HP signing on as a OEM for Calxeda designed equipment is going to push ARM based massively parallel server designs into a lot more data centers. Add to this the announcement of the new ARM-15 cpu and it’s timeline for addressing 64-bit memory and you have a battle royale going up against Intel. Currently the Intel Xeon is the preferred choice for applications requiring large amounts of DRAM to hold whole databases and Memcached webpages for lightning quick fetches. On the other end of the scale is the low per watt 4 core ARM chips dissipating a mere 5 watts. Intel is trying to drive down the Thermal Design Point for their chips even resorting to 64bit Atom chips to keep the Memory Addressing advantage. But the timeline for decreasing the Thermal Design Point doesn’t quite match up to the ARM x64 timeline. So I suspect ARM will have the advantage as will Calxeda for quite some time to come.

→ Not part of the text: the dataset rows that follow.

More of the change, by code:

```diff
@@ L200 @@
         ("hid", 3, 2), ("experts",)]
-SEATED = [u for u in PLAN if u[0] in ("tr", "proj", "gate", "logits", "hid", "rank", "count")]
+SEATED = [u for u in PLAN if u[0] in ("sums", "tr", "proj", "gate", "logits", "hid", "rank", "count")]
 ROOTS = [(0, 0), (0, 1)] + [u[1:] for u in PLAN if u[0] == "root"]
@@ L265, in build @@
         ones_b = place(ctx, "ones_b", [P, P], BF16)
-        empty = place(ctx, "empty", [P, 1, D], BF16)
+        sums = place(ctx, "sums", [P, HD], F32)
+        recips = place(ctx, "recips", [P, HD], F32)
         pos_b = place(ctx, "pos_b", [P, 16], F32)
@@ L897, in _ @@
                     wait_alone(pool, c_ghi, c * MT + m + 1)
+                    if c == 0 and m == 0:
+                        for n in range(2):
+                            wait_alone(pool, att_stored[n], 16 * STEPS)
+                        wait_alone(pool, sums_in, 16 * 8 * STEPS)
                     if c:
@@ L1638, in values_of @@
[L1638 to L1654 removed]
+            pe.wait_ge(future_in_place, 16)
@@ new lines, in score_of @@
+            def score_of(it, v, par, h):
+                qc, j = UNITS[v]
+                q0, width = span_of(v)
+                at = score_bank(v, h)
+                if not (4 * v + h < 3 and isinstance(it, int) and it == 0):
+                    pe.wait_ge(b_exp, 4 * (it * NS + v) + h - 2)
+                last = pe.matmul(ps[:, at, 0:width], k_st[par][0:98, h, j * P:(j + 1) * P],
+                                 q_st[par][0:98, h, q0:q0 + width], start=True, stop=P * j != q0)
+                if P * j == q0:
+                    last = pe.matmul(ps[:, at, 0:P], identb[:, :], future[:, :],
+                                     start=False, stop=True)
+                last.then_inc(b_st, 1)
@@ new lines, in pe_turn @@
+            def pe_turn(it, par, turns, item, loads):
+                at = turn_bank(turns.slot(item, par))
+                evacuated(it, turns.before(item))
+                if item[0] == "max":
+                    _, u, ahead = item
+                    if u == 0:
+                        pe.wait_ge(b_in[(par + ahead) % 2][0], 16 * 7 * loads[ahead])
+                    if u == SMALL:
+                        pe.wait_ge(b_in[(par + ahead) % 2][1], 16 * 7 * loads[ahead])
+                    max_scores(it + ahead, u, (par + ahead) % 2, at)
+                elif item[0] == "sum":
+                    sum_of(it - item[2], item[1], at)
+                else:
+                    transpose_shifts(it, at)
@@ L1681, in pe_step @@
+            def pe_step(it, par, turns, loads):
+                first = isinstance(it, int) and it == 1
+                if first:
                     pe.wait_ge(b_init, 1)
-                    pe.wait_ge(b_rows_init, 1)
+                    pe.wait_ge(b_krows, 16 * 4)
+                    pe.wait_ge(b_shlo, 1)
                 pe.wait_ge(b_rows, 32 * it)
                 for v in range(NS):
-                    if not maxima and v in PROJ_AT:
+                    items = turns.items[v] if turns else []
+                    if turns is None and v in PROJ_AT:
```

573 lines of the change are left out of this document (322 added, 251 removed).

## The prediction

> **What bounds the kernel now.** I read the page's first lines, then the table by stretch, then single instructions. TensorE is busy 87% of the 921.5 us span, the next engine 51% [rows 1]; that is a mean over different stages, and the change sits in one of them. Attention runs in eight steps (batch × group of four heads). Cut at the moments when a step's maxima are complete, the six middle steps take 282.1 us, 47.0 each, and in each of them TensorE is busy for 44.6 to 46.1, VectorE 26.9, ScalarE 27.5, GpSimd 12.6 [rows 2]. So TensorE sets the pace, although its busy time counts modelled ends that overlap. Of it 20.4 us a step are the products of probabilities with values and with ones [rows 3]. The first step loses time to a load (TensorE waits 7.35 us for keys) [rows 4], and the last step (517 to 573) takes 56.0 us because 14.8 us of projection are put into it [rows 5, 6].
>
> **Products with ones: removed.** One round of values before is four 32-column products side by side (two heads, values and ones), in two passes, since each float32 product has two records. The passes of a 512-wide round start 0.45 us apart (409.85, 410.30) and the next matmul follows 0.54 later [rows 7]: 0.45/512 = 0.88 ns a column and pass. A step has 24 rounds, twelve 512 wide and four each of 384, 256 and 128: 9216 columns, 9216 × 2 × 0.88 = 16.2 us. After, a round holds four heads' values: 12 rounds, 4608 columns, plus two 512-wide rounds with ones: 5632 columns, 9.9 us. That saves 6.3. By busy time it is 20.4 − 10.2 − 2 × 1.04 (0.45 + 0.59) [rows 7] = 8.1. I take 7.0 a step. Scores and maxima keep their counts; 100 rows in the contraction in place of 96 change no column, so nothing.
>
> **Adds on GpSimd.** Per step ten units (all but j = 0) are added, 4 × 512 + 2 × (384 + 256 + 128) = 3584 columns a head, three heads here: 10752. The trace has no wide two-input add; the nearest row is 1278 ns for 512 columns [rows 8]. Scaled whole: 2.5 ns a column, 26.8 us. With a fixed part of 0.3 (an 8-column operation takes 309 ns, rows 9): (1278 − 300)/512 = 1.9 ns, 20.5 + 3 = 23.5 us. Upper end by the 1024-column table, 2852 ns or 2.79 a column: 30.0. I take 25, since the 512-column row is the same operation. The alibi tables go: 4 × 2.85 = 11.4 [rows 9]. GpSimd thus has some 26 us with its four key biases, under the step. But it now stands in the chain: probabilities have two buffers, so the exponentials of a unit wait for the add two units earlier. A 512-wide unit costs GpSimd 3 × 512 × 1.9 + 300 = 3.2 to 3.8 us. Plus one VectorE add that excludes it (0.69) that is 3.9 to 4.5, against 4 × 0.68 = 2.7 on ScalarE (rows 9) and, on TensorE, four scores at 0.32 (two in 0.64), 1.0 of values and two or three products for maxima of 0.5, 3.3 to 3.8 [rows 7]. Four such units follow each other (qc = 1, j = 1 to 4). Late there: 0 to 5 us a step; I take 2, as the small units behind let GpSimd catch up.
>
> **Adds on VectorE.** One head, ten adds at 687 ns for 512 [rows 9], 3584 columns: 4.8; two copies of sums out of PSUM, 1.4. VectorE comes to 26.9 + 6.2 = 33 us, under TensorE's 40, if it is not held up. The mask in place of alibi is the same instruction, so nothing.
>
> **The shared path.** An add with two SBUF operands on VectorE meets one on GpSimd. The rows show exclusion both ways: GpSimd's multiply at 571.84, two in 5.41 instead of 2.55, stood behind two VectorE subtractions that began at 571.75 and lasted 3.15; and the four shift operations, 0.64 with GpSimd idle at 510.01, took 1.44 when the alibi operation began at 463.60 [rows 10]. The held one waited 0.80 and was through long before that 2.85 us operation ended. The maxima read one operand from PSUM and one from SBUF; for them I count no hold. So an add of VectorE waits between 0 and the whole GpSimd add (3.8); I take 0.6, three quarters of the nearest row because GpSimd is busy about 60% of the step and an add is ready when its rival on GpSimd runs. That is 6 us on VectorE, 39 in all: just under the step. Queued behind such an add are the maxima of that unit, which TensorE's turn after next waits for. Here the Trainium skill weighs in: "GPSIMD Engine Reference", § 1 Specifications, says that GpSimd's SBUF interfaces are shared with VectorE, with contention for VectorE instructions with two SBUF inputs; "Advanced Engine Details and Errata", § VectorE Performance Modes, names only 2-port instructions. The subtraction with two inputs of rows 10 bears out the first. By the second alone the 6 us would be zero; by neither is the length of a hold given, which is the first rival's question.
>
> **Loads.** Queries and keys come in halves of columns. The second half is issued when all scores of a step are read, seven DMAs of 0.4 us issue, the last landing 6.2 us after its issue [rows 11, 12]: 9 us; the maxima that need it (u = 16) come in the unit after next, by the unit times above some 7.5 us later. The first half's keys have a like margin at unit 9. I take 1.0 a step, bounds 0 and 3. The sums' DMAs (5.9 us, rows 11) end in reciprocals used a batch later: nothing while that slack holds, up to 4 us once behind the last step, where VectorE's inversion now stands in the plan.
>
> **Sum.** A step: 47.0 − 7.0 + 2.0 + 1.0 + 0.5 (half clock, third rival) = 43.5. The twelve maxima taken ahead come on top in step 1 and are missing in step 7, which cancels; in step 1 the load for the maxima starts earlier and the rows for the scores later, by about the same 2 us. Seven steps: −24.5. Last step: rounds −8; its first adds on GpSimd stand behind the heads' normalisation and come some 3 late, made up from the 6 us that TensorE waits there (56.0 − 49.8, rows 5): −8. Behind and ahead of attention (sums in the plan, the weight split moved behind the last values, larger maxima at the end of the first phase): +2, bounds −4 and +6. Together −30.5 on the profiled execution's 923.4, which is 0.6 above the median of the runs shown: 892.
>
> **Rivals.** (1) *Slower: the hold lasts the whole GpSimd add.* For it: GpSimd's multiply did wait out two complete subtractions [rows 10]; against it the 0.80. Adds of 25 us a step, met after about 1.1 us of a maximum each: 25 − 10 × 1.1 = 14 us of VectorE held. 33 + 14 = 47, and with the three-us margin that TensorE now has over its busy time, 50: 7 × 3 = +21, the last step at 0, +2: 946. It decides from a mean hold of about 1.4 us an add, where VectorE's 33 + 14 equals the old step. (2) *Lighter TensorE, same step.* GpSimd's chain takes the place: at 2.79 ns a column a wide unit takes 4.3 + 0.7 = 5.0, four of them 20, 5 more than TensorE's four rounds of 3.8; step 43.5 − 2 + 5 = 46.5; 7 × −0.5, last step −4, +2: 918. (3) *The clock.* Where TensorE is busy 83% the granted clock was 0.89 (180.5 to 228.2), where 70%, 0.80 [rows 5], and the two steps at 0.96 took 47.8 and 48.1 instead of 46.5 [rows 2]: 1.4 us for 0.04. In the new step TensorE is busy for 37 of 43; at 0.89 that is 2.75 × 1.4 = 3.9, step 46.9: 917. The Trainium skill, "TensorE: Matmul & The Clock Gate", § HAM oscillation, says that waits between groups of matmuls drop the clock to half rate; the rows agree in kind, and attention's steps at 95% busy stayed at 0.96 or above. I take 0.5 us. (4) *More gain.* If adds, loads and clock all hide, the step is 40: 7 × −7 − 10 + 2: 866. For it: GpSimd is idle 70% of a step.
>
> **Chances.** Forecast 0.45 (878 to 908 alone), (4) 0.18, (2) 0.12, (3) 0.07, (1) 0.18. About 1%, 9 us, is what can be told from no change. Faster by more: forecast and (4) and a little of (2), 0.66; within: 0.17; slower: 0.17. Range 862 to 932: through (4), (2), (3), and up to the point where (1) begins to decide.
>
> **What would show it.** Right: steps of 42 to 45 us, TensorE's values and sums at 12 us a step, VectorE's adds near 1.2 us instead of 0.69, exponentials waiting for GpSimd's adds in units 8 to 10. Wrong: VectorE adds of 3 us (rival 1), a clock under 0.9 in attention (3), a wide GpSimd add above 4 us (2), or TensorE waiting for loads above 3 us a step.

While I had hoped the recen ARM-15 announcement was also going to usher in a fully 64-bit capable cpu, it will at least be able to fake larger size memory access. The datapath I remember being quoted was 40-bits wide and that can be further extended using software. And it doesn’t seem to have discouraged HP at all who are testing the Calxeda designed prototype EnergyCore evaluation board. This is all new territory for both Calxeda and HP so a fully engineered and designed prototype is absolutely necessary to get this project off the ground. My hope is HP can do a large scale test and figure out some of the software configuration optimization that needs to occur to gain an advantage in power savings, density and speed over an Intel Atom server (like SeaMicro).